Loading...
LAYANAN PUBLIK
Penulis: Febriana Dyah Hardiyanti 13:44 WIB | Kamis, 14 Juli 2016

Ahok Tuntut Soal Kepastian Hukum Reklamasi

Gubernur DKI Jakarta, Basuki Tjahaja Purnama (Ahok). (Foto: Dok.satuharapan.com/Dedy Istanto)

JAKARTA, SATUHARAPAN.COM - Gubernur DKI Jakarta, Basuki Tjahaja Purnama (Ahok), menuntut adanya kepastian hukum mengenai kelanjutan reklamasi Teluk Jakarta. Namun, hingga saat ini belum ada rekomendasi dari komite gabungan dalam bentuk tertulis yang disampaikan kepada Presiden RI, Joko Widodo (Jokowi).

"Ini kan proses hukum, sekarang kami mesti ada kepastian hukum buat investor. Sekarang kan cuma ngomong doang di media memutuskan membatalkan sebuah izin, harus tertulis dong," kata Ahok di Balai Kota DKI Jakarta, seperti dilansir dari beritajakarta.com, hari Kamis (14/7).

Ahok mengaku sempat bertemu dengan Juru Bicara Kepresidenan, Johan Budi, terkait dengan surat rekomendasi dari komite gabungan mengenai reklamasi. Namun, belum ada surat resmi yang disampaikan.
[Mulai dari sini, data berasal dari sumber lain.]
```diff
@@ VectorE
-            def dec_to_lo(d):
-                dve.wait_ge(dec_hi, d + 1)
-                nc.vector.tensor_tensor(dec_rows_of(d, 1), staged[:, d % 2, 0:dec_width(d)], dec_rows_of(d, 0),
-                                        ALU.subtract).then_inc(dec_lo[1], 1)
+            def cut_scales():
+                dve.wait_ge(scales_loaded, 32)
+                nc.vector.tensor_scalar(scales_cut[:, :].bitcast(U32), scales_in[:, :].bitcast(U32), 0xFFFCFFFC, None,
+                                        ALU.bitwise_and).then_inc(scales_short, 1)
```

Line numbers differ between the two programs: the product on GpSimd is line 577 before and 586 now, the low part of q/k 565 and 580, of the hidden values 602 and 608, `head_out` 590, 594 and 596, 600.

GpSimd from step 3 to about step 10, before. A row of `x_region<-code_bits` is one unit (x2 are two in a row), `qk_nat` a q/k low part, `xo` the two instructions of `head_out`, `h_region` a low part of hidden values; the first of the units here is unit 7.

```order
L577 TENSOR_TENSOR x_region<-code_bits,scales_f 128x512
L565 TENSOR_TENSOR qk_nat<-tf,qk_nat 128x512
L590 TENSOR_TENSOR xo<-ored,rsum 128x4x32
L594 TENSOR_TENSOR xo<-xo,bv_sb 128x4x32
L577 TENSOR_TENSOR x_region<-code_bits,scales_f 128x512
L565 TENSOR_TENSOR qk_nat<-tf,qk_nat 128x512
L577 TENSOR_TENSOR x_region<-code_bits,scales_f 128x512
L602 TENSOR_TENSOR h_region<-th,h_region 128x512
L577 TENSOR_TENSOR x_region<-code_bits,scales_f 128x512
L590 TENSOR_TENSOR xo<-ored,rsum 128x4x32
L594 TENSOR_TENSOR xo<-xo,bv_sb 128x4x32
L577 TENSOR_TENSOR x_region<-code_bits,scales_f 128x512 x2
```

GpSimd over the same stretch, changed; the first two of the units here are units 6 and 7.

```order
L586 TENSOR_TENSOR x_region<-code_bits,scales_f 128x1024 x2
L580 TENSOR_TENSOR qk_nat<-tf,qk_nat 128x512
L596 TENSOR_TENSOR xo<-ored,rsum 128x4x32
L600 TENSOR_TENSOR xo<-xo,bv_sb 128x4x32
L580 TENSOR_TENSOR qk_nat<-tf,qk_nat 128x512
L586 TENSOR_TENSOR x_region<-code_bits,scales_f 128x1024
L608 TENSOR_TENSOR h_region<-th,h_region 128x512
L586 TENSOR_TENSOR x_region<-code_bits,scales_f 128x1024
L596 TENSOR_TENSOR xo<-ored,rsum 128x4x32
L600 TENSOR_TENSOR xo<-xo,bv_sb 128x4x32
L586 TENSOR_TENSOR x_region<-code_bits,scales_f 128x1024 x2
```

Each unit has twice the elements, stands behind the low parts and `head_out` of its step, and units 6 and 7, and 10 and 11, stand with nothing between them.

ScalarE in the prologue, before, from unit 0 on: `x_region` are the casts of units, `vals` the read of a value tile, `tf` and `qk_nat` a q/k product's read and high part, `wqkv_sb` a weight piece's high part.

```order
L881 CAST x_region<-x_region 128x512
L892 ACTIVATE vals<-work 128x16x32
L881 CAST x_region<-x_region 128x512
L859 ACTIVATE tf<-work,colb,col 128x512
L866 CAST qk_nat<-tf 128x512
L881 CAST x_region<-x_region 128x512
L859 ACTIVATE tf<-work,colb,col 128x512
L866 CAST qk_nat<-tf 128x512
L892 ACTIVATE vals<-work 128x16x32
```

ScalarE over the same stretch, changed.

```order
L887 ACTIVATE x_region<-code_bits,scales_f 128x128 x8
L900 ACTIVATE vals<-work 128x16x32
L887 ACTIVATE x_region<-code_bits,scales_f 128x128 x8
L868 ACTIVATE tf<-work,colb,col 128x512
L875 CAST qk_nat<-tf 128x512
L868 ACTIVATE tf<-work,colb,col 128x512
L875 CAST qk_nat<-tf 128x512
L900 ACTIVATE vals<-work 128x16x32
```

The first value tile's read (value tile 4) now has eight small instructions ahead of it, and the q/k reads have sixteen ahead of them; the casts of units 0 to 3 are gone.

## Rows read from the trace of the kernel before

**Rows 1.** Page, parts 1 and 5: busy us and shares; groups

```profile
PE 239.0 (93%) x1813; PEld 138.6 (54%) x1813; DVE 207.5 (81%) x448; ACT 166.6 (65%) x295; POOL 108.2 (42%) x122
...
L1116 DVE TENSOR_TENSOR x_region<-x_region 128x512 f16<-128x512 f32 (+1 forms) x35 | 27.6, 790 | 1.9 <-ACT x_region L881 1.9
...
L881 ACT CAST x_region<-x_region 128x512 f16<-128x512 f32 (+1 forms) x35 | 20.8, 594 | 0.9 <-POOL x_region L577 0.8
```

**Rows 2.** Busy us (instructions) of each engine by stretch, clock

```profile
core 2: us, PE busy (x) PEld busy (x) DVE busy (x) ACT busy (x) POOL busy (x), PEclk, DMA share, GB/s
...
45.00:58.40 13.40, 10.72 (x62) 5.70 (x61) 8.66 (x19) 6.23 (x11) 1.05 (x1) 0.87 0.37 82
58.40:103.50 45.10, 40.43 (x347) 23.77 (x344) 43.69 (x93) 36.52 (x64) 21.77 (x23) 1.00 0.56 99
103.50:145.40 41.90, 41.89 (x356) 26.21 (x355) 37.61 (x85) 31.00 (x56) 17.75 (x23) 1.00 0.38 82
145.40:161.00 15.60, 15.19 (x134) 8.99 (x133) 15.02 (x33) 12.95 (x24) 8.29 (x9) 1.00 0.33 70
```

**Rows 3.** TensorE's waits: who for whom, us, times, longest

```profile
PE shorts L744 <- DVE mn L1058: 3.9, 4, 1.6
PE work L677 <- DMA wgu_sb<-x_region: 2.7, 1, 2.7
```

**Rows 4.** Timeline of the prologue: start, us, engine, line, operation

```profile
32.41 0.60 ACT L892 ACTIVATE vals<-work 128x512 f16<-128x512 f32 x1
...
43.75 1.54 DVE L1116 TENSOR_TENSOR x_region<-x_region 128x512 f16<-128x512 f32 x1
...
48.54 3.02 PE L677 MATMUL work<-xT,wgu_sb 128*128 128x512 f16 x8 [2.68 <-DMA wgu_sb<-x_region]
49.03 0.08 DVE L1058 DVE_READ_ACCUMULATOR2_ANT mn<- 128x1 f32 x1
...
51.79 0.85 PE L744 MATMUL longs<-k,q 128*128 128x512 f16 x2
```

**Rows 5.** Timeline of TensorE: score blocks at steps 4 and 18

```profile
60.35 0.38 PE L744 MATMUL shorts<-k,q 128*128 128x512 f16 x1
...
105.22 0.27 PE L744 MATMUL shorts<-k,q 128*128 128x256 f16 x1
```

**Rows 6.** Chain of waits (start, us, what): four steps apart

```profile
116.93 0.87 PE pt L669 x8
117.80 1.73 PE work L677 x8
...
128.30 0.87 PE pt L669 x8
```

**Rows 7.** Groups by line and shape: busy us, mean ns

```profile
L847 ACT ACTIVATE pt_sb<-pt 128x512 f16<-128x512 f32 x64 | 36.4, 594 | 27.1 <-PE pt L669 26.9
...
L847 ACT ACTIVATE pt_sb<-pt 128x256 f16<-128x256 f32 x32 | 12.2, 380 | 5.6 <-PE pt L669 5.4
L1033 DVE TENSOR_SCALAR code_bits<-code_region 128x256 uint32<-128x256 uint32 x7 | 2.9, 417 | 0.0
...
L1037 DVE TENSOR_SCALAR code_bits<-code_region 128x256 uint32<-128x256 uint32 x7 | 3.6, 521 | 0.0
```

"Saya kemarin ketemu Pak Johan Budi, dia bilang belum ada di meja Presiden surat untuk menyatakan menyetop. Nah ini kan bukan soal tafsiran. Bukan soal cengeng nggak cengeng, saya diam juga salah," katanya.

Menurut Ahok, berdasarkan tafsiran dari komite gabungan tersebut Keputusan Presiden (Keppres) mengenai reklamasi tersebut gugur karena adanya peraturan menteri dari tiga kementerian. Tiga kementerian tersebut terdiri dari Kementerian Koordinator bidang Maritim dan Sumber Daya, Kementerian Kelautan dan Perikanan, serta Kementerian Lingkungan Hidup dan Kehutanan.
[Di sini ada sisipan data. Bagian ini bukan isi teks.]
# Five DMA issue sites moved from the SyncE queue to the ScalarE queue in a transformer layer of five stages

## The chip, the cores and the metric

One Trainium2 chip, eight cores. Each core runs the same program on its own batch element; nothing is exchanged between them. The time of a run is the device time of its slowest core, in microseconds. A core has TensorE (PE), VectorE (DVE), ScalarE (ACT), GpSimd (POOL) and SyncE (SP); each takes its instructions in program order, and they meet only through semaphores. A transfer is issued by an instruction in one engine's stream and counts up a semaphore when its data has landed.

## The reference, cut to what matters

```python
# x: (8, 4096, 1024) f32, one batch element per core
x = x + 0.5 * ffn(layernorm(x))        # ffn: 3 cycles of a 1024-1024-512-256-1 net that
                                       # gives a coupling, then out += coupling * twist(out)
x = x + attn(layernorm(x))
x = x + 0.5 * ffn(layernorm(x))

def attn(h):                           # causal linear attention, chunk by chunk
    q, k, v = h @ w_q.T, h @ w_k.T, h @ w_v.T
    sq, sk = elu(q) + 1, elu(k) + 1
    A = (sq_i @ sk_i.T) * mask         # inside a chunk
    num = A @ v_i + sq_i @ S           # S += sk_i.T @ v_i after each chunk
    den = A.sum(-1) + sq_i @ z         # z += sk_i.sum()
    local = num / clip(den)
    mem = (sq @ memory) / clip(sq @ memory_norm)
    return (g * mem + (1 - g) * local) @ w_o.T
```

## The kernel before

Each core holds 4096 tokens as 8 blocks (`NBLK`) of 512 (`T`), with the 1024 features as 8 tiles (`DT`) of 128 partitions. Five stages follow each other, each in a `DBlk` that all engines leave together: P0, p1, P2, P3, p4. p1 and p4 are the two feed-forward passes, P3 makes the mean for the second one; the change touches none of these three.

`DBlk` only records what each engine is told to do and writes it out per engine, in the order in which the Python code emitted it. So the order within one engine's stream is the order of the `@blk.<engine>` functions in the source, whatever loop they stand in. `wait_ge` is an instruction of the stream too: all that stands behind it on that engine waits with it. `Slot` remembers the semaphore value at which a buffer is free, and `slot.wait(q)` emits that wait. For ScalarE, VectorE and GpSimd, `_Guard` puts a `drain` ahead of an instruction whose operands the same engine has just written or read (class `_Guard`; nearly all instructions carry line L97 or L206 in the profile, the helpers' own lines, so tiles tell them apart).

Sementara itu, kanal selebar 300 meter yang dibuat di dekat Pulau G untuk nelayan menurutnya sudah cukup untuk melintas, karena perahu nelayan juga dinilai tidak terlalu besar. Dengan demikian, Ahok tetap menginginkan supaya ada penjelasan yang lebih detail termasuk juga surat resmi terkait hal ini.

Sebelumnya, Menteri Koordinator bidang Kemaritiman (Menko Maritim), Rizal Ramli, mengemukakan, menteri memiliki kewenangan terkait dengan kebijakan untuk membatalkan reklamasi yang dinilai melanggar ketentuan.

"Masing-masing menteri memiliki kewenangan yang dilindungi UU, misalnya untuk daerah pelabuhan itu kewenangan menteri perhubungan, wilayah laut itu kewenangan menteri kelautan dan perikanan, lingkungan hidup itu kewenangan menteri lingkungan hidup dan kehutanan," kata Rizal di Jakarta, seperti dilansir dari Antara, hari Rabu (13/7).

Rizal mengemukakan hal tersebut ketika ditanya mengenai keputusan Ahok yang menyurati Jokowi terkait keputusan Menko Maritim yang membatalkan reklamasi Pulau G di kawasan pantai Jakarta Utara.

Rizal Ramli mengemukakan keheranannya terhadap tindakan Ahok, dan menyatakan agar Ahok seharusnya jangan cengeng karena soal seperti itu sampai harus diadukan kepada Jokowi.

Ahok mengirimkan surat kepada Jokowi sebagai pendapat kedua (second opinion) guna mempertanyakan apakah konferensi pers Menko Maritim terkait pembatalan pembangunan Pulau G dapat menjadi patokan.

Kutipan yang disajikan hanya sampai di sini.